Data to process:
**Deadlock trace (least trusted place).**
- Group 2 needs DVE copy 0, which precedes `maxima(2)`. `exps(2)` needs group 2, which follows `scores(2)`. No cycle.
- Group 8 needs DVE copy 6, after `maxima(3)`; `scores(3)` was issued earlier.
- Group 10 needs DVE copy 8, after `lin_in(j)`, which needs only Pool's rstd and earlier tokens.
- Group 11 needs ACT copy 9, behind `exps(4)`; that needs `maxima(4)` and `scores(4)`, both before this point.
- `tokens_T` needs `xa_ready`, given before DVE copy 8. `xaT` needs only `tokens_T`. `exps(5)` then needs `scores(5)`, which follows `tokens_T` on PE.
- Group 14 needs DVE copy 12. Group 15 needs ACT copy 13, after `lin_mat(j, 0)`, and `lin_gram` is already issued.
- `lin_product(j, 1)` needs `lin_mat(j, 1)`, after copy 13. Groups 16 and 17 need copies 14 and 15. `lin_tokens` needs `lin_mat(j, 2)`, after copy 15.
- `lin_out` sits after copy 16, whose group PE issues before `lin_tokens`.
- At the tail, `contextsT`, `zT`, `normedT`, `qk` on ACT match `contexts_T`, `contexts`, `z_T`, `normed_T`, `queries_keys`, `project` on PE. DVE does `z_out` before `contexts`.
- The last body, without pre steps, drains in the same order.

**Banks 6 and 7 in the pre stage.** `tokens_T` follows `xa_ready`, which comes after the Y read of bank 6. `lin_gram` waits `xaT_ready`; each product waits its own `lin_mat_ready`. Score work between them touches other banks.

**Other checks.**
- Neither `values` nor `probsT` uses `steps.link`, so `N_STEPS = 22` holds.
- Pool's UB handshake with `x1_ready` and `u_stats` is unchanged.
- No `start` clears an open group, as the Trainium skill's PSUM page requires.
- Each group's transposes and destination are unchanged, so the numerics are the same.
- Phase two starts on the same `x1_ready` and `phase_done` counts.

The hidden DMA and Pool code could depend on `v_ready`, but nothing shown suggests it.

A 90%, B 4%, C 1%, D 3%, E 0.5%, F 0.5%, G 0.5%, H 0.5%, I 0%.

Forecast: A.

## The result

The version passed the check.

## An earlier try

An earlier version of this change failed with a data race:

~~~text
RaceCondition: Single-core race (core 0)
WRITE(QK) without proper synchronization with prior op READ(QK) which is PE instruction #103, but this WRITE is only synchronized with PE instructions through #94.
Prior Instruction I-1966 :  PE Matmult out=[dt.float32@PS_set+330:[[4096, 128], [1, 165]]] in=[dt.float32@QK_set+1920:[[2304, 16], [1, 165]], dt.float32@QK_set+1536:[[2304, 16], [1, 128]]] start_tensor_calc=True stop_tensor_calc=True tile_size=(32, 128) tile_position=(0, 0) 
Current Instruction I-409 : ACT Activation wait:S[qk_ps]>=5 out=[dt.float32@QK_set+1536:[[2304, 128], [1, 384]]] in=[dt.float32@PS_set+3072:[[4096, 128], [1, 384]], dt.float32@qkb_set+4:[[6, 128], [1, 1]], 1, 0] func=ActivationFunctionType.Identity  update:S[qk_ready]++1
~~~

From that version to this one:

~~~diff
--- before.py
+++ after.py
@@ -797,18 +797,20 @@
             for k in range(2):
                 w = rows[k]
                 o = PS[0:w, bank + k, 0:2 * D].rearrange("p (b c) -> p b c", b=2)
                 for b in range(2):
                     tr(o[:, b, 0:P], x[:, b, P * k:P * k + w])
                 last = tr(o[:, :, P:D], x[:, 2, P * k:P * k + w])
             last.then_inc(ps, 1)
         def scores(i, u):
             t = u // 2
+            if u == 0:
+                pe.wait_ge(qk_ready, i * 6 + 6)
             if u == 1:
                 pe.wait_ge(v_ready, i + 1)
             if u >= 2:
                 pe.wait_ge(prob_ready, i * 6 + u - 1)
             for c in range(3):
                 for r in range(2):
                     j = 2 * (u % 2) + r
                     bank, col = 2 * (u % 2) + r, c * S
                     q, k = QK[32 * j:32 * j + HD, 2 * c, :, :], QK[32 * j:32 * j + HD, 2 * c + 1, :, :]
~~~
* * *
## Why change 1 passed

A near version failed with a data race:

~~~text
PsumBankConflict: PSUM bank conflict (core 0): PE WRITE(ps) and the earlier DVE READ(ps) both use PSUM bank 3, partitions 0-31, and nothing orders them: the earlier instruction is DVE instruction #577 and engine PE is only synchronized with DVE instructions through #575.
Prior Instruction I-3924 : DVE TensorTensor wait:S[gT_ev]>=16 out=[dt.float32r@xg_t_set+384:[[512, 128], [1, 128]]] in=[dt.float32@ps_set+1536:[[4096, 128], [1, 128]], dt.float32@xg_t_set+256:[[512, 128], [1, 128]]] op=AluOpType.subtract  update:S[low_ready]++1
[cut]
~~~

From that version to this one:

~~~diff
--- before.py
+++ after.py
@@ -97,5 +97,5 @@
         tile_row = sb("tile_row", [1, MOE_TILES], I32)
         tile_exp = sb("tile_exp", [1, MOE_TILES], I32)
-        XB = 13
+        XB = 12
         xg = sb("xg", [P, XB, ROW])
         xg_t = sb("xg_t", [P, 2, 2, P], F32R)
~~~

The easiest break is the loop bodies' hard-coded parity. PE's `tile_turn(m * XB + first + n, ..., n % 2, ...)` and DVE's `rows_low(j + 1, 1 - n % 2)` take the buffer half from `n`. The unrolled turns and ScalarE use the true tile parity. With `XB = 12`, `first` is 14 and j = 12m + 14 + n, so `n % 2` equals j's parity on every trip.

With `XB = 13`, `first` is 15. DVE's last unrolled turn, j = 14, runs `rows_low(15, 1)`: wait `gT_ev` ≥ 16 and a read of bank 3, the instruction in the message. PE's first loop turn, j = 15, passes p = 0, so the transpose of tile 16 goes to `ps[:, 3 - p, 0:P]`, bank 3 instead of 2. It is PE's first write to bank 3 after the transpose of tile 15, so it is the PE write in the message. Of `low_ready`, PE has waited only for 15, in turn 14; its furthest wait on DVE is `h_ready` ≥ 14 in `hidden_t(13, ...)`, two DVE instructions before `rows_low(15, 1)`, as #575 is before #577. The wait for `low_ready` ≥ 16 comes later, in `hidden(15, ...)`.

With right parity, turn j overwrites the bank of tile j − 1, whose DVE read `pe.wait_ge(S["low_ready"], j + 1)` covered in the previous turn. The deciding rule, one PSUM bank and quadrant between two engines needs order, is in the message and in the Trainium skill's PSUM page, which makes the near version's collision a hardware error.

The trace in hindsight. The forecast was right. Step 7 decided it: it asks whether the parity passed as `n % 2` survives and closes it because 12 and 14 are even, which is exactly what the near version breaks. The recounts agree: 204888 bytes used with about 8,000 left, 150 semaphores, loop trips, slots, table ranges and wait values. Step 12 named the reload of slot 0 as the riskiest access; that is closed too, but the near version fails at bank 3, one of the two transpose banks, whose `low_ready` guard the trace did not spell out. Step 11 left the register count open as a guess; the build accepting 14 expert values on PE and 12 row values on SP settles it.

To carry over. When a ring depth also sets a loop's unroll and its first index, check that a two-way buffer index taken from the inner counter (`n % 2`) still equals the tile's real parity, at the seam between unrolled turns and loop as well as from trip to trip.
---
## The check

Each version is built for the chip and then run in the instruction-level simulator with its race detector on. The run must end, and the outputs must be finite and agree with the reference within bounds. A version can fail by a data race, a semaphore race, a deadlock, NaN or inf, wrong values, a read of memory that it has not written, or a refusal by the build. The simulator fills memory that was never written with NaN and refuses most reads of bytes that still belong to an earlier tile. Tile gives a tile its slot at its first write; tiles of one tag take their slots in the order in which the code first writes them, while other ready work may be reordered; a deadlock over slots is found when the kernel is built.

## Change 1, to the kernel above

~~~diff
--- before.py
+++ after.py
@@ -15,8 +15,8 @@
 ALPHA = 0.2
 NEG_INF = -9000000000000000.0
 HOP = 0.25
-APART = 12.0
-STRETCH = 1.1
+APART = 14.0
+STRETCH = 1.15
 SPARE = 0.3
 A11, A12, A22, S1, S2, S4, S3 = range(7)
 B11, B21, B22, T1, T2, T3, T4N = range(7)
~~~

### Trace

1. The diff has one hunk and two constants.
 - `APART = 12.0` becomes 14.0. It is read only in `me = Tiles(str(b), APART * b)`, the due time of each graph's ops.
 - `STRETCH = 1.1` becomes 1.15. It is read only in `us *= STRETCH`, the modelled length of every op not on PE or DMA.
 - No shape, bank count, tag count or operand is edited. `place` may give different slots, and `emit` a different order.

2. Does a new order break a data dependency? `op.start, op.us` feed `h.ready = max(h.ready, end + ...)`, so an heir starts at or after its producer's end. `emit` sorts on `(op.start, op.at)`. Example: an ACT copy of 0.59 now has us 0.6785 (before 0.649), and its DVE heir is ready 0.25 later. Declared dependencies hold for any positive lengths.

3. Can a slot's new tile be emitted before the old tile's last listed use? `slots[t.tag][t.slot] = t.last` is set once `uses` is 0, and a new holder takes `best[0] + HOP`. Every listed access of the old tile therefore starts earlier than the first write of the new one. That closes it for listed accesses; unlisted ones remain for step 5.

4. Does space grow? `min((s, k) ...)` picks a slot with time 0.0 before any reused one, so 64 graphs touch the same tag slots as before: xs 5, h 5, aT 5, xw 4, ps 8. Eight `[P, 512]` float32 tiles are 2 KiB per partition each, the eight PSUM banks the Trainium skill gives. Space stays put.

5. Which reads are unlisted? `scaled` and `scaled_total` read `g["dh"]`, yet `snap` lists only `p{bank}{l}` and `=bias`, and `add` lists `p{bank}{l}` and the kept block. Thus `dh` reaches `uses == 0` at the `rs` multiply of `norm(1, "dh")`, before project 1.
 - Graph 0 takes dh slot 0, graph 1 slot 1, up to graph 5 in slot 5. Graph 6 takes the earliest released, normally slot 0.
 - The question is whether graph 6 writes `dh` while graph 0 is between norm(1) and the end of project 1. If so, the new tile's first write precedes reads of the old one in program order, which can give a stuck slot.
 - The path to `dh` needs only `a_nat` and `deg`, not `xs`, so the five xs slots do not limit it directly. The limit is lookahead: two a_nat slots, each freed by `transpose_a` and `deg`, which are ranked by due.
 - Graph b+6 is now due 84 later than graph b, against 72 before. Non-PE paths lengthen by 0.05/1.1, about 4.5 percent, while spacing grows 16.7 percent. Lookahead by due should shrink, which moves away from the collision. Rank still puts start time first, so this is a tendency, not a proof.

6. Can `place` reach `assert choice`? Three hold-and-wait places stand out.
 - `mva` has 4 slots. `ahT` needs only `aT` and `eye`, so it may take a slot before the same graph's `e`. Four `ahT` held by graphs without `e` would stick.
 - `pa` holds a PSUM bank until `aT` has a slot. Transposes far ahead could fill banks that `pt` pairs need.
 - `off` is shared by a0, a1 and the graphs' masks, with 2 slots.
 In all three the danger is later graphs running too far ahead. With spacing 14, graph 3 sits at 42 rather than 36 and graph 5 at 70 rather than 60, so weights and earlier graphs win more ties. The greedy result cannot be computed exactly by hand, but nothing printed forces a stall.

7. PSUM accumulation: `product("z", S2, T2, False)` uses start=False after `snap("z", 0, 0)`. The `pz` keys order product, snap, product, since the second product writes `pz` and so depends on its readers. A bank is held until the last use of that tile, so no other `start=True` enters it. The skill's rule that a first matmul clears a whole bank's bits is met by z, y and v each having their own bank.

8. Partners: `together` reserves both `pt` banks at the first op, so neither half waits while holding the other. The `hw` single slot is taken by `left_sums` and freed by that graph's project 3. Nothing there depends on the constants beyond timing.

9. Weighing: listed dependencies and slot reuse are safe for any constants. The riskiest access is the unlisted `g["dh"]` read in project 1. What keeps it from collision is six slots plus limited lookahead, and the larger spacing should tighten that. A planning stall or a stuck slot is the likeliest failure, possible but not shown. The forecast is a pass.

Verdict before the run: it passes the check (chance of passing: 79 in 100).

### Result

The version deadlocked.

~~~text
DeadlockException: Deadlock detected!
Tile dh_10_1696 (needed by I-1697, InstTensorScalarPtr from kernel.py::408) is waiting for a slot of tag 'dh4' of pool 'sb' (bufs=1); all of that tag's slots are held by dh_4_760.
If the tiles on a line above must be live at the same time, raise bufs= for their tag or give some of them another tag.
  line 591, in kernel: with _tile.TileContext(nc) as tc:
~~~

What the task asks:
The response should hold exactly the lines starting at the line with "- Graph 0 takes" and ending at the line with "has 4 slots.", and no other line of the material above.

Exercise output:
 - Graph 0 takes dh slot 0, graph 1 slot 1, up to graph 5 in slot 5. Graph 6 takes the earliest released, normally slot 0.
 - The question is whether graph 6 writes `dh` while graph 0 is between norm(1) and the end of project 1. If so, the new tile's first write precedes reads of the old one in program order, which can give a stuck slot.
 - The path to `dh` needs only `a_nat` and `deg`, not `xs`, so the five xs slots do not limit it directly. The limit is lookahead: two a_nat slots, each freed by `transpose_a` and `deg`, which are ranked by due.
 - Graph b+6 is now due 84 later than graph b, against 72 before. Non-PE paths lengthen by 0.05/1.1, about 4.5 percent, while spacing grows 16.7 percent. Lookahead by due should shrink, which moves away from the collision. Rank still puts start time first, so this is a tendency, not a proof.

6. Can `place` reach `assert choice`? Three hold-and-wait places stand out.
 - `mva` has 4 slots. `ahT` needs only `aT` and `eye`, so it may take a slot before the same graph's `e`. Four `ahT` held by graphs without `e` would stick.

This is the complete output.